Ao ler a entrevista de Marta Temido de 26/11/2020 ao “Público”, numa passagem em que está a ser abordada a temática da falta de vacinas da gripe, a ministra dá algumas informações muito pertinentes onde compara a quantidade comprada por países, com a quantidade que Portugal adquiriu. E, assim, fica a saber-se que a Suécia e a República Checa, com dimensão populacional próxima de Portugal, adquiriram respectivamente 1,4 milhões e 800 mil vacinas, enquanto o SNS adquiriu dois milhões e setenta mil e o sector das farmácias mais 500 mil.

Ou seja, Portugal adquiriu ao todo dois milhões, quinhentas e setenta mil vacinas da gripe, já vacinou cerca de 1,5 milhões de pessoas – diz a Ministra – tem em stock 300 mil doses e conta receber 200 mil ainda nesta semana (semana da entrevista, i.e. última de Novembro). Completa a ministra, houve este ano uma procura não usual de vacinas em Portugal.

Perante isto, pergunta concreta da jornalista: [o Presidente da República disse a seguinte frase: “a senhora ministra (entenda-se Marta Temido) acaba de me confirmar que até à primeira semana de Dezembro todos os que queiram vacinar-se irão vacinar-se”]. Marta Temido responde: “Todos os que queiram com critérios”. Interessante a precisão na resposta e prossegue a jornalista. “Não acha que houve um erro de comunicação aqui”? “As vacinas, os medicamentos, os actos de saúde não são actos de consumo” responde a Ministra.

Insiste a jornalista: “mas houve esta afirmação e agora há muitas pessoas que dizem, tenho 70 anos e não consigo vacinar-me, o meu filho tem asma e não tem vacina”. Marta Temido: “Vale a pena dizer que temos vacinas a serem distribuídas neste momento e portanto há pessoas que até ao fim do período poderão fazer a sua vacina…”.

Uma outra questão surgida poucos dias antes. O chamamento a Belém de duas ministras (Marta Temido e Francisca van Dunen) por causa das infecções de Covid-19 nas cadeias. Não entendi a razão do chamamento. Foi para o Presidente se informar ou puxar as orelhas às ministras…? Francamente todas as semanas há reunião com o primeiro-ministro e certamente uma oportunidade de debater o assunto.

Este procedimento deu aso a reacções de certa imprensa e dirigentes políticos. O Presidente Marcelo está a fazer o que o PM devia fazer. É de perguntar o que fez então o PR que António Costa não estava a fazer? Belém divulga o facto para a imprensa com que intenção? É evidente, com tanta publicidade estas reacções são de esperar.
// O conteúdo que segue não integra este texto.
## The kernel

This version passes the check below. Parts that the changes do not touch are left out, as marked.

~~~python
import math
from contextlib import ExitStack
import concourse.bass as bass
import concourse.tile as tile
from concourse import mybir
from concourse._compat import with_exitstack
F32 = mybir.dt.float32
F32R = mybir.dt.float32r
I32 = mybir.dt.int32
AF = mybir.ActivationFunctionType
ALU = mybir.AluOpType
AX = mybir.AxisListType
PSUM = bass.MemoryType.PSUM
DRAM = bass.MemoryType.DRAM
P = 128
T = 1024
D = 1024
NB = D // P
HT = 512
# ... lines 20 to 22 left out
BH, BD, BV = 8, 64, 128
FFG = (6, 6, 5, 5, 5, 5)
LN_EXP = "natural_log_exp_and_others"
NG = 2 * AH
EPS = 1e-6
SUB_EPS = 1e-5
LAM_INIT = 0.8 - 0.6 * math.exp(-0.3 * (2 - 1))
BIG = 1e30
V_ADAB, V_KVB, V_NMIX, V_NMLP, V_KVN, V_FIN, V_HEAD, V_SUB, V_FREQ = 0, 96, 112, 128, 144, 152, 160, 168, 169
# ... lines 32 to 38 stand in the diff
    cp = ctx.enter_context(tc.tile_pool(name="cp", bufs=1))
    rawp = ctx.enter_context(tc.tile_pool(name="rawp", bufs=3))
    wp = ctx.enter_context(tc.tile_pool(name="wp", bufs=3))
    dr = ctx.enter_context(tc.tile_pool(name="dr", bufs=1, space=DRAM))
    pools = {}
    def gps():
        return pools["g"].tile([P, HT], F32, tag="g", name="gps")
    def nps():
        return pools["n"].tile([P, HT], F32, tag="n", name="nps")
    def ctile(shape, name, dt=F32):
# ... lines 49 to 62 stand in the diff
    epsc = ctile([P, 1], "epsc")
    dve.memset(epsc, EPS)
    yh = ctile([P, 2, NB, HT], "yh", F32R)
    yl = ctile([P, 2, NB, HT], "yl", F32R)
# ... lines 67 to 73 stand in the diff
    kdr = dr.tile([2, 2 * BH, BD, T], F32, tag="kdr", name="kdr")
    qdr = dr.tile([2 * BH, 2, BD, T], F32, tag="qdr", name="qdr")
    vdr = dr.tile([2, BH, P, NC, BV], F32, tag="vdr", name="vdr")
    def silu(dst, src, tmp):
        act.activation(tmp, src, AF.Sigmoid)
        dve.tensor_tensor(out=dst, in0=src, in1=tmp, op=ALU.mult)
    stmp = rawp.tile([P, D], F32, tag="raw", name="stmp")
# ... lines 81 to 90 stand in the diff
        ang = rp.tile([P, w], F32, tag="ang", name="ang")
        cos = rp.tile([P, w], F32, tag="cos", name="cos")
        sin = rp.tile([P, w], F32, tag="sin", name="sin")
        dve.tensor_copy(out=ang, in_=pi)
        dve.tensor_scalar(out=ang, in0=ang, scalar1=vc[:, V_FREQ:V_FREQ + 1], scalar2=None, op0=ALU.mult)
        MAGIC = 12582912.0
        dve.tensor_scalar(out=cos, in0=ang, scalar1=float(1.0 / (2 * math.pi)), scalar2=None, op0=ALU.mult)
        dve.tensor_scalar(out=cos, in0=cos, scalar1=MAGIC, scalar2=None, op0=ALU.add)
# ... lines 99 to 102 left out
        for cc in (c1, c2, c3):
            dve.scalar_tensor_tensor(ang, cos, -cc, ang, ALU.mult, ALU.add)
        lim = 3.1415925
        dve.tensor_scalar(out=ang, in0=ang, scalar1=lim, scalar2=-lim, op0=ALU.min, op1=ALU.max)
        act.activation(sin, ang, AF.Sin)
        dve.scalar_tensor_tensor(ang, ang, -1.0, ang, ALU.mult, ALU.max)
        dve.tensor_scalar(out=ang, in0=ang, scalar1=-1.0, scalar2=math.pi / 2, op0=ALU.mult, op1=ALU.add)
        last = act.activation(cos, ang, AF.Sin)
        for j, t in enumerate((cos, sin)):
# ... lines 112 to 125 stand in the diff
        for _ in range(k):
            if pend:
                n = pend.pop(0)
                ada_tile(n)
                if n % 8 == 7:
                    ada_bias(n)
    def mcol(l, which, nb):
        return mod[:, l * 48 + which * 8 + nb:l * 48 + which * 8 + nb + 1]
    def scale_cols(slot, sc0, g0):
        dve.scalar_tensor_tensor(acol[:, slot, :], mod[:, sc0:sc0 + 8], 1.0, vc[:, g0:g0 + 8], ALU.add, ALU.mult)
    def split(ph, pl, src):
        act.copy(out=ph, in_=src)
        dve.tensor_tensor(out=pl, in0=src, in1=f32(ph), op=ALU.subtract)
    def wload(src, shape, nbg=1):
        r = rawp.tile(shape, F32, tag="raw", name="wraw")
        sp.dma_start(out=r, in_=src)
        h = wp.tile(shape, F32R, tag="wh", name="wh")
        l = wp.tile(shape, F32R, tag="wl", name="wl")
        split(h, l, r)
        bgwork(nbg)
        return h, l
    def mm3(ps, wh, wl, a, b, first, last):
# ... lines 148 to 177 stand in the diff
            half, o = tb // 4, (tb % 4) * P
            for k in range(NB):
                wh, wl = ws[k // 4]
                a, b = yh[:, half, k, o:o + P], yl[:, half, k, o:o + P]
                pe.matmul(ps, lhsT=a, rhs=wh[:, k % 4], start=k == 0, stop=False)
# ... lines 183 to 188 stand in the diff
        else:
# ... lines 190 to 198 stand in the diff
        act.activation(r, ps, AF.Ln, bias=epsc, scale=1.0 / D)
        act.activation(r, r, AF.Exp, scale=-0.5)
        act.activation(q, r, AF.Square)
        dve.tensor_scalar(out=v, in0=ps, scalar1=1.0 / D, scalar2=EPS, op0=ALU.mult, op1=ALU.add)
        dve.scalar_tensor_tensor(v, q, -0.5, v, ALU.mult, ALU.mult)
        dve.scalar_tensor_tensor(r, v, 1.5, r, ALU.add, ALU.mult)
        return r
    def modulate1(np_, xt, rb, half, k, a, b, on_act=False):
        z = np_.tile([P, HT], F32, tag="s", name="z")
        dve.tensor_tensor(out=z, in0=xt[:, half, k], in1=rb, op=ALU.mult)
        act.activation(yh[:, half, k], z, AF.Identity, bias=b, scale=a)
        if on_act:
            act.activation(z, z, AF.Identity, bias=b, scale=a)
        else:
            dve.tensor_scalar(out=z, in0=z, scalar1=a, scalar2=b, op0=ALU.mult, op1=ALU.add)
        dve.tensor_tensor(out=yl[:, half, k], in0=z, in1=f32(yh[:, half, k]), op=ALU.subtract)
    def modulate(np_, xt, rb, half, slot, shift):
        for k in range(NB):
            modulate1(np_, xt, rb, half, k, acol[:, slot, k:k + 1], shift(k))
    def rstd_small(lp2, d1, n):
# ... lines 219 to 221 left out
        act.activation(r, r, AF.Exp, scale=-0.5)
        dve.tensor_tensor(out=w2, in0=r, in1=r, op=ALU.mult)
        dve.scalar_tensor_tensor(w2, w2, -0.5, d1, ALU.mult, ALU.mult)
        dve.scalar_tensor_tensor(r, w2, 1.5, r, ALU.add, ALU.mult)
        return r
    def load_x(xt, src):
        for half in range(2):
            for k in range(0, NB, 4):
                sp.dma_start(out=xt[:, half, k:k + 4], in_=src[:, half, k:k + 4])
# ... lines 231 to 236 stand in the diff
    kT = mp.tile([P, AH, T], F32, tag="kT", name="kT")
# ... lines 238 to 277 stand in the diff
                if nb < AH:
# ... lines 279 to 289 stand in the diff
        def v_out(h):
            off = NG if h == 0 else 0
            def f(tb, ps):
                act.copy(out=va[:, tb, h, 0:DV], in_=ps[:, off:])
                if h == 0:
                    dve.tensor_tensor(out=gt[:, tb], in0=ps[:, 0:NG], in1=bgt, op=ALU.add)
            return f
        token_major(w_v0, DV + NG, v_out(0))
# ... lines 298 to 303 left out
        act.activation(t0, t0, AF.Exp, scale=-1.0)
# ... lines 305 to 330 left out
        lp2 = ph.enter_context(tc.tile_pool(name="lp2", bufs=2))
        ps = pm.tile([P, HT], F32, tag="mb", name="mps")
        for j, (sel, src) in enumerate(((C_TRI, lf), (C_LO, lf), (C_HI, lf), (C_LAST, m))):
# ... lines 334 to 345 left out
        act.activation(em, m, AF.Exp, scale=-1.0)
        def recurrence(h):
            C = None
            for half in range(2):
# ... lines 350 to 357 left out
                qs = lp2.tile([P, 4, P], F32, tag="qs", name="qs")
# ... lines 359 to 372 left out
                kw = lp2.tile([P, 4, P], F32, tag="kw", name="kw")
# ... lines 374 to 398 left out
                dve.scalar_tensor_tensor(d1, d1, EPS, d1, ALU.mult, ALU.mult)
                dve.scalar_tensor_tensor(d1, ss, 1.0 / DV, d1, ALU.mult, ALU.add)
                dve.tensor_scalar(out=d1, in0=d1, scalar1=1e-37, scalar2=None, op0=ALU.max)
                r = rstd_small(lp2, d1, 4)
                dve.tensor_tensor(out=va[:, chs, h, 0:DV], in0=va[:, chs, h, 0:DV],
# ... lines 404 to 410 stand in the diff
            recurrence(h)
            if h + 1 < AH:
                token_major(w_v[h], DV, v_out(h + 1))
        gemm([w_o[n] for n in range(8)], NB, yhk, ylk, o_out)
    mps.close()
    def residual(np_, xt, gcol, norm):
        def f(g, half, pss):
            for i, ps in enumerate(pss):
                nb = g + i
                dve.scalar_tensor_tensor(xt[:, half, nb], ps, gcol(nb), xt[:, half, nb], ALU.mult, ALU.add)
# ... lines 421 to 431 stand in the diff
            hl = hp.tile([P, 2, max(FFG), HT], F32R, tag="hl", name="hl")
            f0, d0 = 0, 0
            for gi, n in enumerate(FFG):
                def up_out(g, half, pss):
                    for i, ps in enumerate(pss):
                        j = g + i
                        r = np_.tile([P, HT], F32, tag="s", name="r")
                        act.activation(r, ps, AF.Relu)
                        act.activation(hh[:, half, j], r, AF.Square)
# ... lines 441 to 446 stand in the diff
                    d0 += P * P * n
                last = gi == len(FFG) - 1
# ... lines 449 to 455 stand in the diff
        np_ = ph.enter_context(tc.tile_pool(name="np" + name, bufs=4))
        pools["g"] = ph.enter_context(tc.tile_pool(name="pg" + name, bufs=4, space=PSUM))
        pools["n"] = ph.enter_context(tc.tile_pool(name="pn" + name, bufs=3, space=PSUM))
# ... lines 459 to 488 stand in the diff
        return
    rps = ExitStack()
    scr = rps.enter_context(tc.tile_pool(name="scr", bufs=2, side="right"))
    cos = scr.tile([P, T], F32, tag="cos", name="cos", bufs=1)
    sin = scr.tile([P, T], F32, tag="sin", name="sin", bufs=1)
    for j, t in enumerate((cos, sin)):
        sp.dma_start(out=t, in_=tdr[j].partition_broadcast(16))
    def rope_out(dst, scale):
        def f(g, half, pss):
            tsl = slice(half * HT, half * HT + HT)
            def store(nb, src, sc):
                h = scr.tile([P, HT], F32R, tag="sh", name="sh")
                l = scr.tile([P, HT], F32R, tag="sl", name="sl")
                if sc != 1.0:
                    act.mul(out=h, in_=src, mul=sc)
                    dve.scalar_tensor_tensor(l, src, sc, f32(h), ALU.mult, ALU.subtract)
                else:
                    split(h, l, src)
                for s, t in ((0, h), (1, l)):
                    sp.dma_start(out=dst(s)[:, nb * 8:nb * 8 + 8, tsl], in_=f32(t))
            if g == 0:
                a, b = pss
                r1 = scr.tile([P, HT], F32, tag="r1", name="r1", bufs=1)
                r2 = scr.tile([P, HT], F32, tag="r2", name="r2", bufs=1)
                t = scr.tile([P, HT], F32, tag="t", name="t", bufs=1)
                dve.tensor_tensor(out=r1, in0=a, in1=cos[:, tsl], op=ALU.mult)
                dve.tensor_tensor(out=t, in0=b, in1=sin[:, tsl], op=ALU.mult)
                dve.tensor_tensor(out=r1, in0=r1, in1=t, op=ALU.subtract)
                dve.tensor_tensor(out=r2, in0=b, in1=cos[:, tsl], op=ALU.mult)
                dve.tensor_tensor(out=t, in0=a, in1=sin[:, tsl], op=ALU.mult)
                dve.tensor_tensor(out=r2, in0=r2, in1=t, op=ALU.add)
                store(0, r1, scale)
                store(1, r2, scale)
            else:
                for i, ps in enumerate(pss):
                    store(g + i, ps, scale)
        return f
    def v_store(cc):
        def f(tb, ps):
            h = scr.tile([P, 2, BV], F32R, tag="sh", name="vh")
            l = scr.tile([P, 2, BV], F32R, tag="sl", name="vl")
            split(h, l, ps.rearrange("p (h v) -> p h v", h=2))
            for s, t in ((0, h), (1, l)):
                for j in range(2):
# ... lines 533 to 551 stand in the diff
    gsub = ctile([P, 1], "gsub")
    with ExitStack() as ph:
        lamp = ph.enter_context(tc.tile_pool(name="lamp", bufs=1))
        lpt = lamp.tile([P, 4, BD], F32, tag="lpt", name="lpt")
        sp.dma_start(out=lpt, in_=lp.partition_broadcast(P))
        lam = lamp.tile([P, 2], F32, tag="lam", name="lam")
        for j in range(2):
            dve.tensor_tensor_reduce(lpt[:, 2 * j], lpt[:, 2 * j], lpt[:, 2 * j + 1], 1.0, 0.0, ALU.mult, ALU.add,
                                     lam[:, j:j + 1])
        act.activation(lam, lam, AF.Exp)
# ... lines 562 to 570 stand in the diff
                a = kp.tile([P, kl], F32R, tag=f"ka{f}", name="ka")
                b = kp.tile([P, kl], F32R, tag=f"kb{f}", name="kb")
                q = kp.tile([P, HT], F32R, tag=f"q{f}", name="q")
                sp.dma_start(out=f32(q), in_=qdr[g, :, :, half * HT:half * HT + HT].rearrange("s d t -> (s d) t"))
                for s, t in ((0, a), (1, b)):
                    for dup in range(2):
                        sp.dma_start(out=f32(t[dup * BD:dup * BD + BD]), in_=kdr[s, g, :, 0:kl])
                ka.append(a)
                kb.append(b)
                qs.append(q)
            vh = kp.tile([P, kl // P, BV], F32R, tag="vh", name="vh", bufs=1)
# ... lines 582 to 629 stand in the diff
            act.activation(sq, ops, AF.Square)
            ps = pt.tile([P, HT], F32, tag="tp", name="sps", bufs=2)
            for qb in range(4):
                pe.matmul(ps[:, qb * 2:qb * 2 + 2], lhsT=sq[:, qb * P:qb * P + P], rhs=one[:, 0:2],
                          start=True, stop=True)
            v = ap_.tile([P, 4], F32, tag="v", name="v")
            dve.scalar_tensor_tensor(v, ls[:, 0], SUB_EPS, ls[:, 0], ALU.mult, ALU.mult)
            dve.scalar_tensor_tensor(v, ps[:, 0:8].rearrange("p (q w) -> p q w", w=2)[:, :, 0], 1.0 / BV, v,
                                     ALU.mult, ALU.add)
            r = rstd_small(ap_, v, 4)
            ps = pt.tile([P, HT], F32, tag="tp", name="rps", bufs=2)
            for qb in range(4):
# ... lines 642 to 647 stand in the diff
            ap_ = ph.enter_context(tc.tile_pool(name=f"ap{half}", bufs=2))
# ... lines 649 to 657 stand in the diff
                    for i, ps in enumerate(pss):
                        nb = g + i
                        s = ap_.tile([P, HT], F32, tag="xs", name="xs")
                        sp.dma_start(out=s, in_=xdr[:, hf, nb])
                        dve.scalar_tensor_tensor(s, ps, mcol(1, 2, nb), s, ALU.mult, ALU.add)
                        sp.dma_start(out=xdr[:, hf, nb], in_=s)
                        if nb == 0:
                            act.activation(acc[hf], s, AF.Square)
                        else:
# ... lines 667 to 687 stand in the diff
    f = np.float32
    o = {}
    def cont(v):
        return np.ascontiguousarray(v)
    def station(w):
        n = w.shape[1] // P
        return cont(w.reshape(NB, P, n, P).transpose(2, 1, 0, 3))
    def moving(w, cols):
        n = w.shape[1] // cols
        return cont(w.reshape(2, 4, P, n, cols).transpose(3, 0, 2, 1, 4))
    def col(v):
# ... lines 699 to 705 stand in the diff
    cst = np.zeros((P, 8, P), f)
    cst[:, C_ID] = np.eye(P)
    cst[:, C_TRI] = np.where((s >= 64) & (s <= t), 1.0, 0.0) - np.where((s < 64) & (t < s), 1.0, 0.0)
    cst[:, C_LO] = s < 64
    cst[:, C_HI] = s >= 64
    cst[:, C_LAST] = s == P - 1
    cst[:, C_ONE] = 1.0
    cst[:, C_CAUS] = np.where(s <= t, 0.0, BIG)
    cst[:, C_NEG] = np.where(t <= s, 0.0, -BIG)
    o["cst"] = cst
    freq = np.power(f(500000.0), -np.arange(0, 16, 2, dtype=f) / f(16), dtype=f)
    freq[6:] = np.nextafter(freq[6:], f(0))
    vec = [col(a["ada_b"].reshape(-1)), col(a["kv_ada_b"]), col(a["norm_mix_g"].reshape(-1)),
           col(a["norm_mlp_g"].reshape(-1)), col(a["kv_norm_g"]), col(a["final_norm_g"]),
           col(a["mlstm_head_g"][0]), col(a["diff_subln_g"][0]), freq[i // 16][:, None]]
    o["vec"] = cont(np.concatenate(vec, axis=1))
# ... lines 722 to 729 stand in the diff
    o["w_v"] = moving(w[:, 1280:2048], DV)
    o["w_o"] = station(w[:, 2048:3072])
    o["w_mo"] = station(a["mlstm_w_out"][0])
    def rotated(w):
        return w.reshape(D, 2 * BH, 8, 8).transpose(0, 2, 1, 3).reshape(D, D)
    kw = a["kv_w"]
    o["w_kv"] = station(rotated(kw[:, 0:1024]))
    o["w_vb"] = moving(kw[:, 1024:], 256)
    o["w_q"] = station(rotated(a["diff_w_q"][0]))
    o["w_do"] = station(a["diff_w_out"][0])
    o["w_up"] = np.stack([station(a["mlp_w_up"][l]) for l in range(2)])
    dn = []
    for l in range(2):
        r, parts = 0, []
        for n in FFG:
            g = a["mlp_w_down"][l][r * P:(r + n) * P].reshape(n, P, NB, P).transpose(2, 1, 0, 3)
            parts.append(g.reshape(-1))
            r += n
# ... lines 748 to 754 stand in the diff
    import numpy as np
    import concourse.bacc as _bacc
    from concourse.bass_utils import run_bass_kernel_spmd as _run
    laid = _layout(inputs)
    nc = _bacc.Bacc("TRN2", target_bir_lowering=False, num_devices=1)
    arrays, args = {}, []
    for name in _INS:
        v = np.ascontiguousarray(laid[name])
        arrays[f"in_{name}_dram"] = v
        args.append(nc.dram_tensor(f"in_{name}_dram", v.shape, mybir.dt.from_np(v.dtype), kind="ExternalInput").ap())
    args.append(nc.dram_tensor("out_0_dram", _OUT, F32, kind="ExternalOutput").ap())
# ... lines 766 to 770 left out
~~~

Outro facto. Assistiu-se através da comunicação social ao PR a contactar nos dias 23 e 24 de Novembro os produtores das vacinas Covid-19. Para quê tamanha encenação e publicitação? É sabido que a Comissão Europeia encomendou vacinas e as colocará à disposição de cada país segundo o critério da população e em local/locais designados pelos governos. Mas não contente com isso também se soube que Belém contactou o Rei de Espanha a este propósito. Apetece perguntar: a que propósito?! E de tudo isto os jornais foram-se enchendo.

Parecem-me contactos a mais e alguns pouco ajustados e só invoco casos recentes. Não vejo qual é a mais-valia para a solução dos graves problemas de pandemia e económicos que o país atravessa. Muita desta sofreguidão do Presidente em aparecer na primeira fila perturba o ambiente e cria ruído desnecessário.

Muitos comentadores dizem ah! Marcelo Rebelo de Sousa é mesmo assim, sempre se intrometeu em demasia em áreas que não são da sua alçada. Estes factos revelam isso, condicionam a gestão do Governo e de algum modo desprestigiam a sua acção.

Em problemas fundamentais impede mesmo a iniciativa governamental. Temos o caso da regionalização do território que o Governo admitiu não avançar porque o Senhor Presidente veta.

No meio disto tudo, quero deixar expresso que defendo a cooperação entre os órgãos de soberania no sentido de fazer avançar o País, mas com o devido respeito das áreas de competência de cada um. Uma coisa é a política de influência e a concertação de acção, outra bem diferente é a intromissão e a publicitação de tudo para colher os dividendos e a apropriação da parte boa.

Este “bloco central”, em que de algum modo o País se move, distorce francamente a realidade social e política, gera instabilidade, aprofunda as fragilidades existentes e tende a inclinar os seus destinos em sentido divergente do rumo actual.

O autor escreve de acordo com a antiga ortografia.